Gallery: Brooklyn Rockwerks: Modern Sculptures Made From Massive Granit...

New York City is full of construction sites, many of which, thanks to rezoning and gentrification, are brand new buildings. To dig a new foundation for a big condo building, a lot of rocky earth needs to be moved, which developers and foremen pay a pretty penny to have sent to recycling facilities. That is, unless Adam Distenfeld has seen the excavated site. Distenfeld, the sculptor behind Brooklyn Rockwerks, reclaims massive boulders and slabs of granite from construction sites around the city and transforms them into beautiful modern sculptures.

Distenfeld, a lifelong New Yorker, born and raised in the Lower East Side, works in a 2,800 square foot studio in Bushwick, Brooklyn. His rock of preference, granite gneiss, is a banded metamorphic rock found beneath much of New York City. The 48-year-old has become a friend to developers and contractors around the city because he saves them a lot of money by taking massive stones off their hands. Recycling and demolition centers charge per pound.

“If I say, ‘I want that rock’ and you can kind of tell it weighs almost nine hundred pounds,” Distenfeld told the New York Times, “it’s a no brainer.”

Using industrial tools to subtract parts of the rocks, Distenfeld creates sculptures that have a natural, yet modern feel.

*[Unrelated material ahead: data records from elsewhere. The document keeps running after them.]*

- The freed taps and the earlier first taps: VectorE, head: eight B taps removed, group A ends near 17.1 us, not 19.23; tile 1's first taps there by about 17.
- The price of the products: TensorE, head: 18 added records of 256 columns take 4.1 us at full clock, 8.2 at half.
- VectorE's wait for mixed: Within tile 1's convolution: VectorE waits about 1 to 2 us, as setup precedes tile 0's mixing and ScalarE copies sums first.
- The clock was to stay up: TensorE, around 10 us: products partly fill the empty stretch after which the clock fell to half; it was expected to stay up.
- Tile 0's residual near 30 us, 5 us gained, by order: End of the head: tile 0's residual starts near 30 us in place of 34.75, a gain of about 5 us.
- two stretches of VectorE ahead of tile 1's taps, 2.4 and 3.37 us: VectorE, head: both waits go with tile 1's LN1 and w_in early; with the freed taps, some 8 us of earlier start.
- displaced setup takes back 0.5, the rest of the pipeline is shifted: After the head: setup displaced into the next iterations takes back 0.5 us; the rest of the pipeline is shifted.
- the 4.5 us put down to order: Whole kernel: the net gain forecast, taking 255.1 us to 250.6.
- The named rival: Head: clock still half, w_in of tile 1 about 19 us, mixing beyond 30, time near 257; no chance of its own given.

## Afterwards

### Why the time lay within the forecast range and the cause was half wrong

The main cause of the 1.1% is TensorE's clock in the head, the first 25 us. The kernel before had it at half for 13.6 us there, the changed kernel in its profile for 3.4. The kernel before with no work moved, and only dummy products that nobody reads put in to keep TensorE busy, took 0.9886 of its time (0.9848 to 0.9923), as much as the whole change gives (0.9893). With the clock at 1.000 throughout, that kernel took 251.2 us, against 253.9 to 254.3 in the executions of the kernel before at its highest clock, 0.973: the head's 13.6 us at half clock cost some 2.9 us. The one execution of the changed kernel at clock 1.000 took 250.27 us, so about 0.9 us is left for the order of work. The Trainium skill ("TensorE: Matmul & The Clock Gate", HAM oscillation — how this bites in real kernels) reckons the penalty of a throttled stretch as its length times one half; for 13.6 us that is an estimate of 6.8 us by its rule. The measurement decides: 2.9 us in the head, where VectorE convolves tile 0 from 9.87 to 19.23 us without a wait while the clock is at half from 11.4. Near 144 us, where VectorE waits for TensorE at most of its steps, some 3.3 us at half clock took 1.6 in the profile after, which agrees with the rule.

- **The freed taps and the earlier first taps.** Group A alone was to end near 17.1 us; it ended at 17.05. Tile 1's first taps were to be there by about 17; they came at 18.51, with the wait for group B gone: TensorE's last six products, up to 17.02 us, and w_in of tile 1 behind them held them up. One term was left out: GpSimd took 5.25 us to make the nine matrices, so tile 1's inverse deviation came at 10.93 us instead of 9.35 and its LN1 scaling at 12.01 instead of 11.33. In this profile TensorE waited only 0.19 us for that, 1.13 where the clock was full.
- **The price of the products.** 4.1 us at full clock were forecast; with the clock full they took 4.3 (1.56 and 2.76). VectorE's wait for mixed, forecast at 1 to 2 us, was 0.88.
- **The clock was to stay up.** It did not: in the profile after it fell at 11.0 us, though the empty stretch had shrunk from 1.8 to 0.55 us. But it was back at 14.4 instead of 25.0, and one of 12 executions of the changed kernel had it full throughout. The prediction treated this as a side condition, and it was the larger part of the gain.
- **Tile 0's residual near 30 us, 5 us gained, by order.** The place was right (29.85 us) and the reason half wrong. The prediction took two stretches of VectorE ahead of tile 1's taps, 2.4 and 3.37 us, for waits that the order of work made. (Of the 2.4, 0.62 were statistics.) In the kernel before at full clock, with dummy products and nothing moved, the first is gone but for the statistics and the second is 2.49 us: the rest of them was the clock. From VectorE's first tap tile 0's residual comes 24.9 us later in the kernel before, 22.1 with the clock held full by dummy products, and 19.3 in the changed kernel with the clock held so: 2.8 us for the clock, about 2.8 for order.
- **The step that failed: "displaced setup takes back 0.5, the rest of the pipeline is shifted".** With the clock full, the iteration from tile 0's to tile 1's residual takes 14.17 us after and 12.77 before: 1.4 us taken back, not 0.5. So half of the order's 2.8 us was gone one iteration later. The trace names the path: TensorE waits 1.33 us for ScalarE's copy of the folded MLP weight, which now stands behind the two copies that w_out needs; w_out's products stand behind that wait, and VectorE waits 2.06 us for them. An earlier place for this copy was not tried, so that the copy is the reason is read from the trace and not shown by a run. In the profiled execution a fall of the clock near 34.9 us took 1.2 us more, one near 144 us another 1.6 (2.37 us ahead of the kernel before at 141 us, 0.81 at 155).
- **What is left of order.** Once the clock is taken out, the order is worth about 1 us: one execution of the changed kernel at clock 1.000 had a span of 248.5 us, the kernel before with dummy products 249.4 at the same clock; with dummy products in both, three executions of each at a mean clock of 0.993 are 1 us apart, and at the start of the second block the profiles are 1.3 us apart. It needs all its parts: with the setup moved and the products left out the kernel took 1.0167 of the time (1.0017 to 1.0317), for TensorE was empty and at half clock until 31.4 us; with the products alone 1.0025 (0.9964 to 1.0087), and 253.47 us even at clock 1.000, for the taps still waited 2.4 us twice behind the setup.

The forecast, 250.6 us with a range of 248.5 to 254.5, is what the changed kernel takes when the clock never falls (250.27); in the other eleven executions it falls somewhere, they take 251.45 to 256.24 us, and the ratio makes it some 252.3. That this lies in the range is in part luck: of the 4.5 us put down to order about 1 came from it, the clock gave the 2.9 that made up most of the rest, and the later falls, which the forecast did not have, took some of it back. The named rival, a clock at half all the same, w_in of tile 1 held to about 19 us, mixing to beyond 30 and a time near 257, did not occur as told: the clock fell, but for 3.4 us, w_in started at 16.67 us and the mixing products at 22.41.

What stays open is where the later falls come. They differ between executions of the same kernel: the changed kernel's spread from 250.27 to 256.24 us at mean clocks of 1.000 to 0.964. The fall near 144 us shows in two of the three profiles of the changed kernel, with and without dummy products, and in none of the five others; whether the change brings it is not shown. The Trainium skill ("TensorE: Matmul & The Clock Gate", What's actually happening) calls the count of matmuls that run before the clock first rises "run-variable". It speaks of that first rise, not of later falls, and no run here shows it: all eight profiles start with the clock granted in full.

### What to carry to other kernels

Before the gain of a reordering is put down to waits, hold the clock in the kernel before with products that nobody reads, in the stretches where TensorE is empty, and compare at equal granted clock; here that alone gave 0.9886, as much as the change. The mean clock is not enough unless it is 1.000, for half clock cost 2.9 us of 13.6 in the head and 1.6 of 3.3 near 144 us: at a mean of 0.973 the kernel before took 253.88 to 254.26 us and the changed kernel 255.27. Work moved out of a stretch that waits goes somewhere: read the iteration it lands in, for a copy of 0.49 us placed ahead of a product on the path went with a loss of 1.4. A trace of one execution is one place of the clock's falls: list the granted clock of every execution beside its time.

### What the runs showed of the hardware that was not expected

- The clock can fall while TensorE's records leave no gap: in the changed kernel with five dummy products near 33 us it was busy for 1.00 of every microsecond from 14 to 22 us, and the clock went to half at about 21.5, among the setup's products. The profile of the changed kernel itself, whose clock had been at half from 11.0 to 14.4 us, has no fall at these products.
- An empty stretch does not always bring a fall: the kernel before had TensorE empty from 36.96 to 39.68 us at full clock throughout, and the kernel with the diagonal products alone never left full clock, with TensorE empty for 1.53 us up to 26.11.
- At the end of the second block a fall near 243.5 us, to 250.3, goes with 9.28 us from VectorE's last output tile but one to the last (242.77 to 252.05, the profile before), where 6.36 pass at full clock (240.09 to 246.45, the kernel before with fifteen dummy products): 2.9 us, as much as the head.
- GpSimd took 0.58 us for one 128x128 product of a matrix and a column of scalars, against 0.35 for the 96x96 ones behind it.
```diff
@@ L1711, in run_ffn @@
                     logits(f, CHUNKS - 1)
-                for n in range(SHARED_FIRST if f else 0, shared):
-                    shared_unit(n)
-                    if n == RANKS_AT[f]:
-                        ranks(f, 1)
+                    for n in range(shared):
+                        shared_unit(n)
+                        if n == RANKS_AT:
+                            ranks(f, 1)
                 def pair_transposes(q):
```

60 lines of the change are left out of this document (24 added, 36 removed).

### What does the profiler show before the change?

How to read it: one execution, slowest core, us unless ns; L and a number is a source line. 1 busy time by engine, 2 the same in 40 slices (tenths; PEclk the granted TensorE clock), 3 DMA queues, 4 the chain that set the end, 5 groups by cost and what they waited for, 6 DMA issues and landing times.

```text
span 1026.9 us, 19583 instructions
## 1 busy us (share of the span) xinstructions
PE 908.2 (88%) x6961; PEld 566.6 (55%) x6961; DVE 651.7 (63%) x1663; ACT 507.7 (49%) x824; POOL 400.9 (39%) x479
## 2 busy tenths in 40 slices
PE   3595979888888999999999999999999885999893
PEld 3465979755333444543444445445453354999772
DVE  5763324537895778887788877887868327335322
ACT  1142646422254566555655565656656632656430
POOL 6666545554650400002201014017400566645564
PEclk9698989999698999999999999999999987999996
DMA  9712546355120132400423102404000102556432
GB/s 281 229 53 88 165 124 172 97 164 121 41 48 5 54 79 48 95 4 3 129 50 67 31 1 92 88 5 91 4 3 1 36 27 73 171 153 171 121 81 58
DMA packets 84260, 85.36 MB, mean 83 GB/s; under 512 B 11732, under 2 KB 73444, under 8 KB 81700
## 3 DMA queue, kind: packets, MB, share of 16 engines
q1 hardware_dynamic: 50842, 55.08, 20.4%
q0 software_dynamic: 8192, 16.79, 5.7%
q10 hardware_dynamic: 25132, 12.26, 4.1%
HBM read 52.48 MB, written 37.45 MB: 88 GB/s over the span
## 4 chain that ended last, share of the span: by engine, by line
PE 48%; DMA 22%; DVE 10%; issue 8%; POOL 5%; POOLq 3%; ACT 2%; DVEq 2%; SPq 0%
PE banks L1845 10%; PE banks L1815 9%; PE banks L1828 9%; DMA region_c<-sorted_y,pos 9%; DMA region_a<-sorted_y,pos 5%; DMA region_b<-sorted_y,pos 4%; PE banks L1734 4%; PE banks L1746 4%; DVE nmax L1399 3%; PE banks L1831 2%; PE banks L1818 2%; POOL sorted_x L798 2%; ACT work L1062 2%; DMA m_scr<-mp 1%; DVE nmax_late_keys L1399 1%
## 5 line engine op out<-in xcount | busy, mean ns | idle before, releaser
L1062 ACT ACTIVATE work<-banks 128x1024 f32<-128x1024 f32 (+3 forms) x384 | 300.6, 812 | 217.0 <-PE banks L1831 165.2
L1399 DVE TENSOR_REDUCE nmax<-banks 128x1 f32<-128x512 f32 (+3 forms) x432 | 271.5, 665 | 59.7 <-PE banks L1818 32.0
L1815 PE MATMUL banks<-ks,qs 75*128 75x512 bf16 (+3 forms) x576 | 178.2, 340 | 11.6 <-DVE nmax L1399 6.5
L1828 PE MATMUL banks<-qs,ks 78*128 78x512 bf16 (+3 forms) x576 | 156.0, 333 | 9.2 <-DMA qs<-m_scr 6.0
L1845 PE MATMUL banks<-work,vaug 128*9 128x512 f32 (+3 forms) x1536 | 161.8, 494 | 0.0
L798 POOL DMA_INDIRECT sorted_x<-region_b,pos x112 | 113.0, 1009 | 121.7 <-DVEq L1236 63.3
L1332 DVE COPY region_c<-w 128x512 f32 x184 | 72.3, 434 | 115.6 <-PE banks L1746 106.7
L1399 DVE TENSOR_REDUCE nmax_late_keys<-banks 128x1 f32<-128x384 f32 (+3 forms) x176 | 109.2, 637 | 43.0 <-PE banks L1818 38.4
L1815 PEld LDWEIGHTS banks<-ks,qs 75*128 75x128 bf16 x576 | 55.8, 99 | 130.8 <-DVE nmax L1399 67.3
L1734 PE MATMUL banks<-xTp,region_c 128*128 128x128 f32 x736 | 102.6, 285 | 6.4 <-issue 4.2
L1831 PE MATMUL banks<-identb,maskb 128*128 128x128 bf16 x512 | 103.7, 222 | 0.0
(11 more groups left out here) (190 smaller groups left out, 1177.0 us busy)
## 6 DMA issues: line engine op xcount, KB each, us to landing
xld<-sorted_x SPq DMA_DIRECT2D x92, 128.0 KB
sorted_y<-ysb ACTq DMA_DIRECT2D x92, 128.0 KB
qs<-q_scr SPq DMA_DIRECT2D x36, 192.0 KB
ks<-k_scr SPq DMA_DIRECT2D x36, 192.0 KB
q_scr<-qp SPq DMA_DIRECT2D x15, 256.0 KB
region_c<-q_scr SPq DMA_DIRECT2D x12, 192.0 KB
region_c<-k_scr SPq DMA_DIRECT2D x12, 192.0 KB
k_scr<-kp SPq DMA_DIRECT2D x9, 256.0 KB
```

By carving out parts of the stone, he lends a certain lightness to the heavy objects, completely transforming the original stone. Indoor sculptures can be mounted on metal, and outdoor sculptures are created with concrete bases. Given that no two rocks are the same, each piece is entirely unique.

Distenfeld’s rock fountains are perhaps our favorite pieces of his portfolio. Each fountain consists of a main larger rock, with smaller rocks surrounding it, and the gurgling water makes the sculptures look like they were just plucked from beneath a waterfall.

Recently, Distenfeld’s excellent eye for outdoor art and penchant for all-natural materials has won him several commercial commissions for larger permanent installations. American University recently tapped the artist to create a piece using rocks excavated from the foundation of a new campus building, and a co-op in Elmhurst Queens commissioned a rock garden by Distenfeld, largely in part because of his use of local, recycled materials.

When he finds a rock, Distenfeld first lightly scores the surface to see its inside and figure out “what it needs.” He’ll continue scoring and sculpting until he feels that the work his complete, which has taken him anywhere from three days to ten years. “What I really want is to get to the heart of the rock.”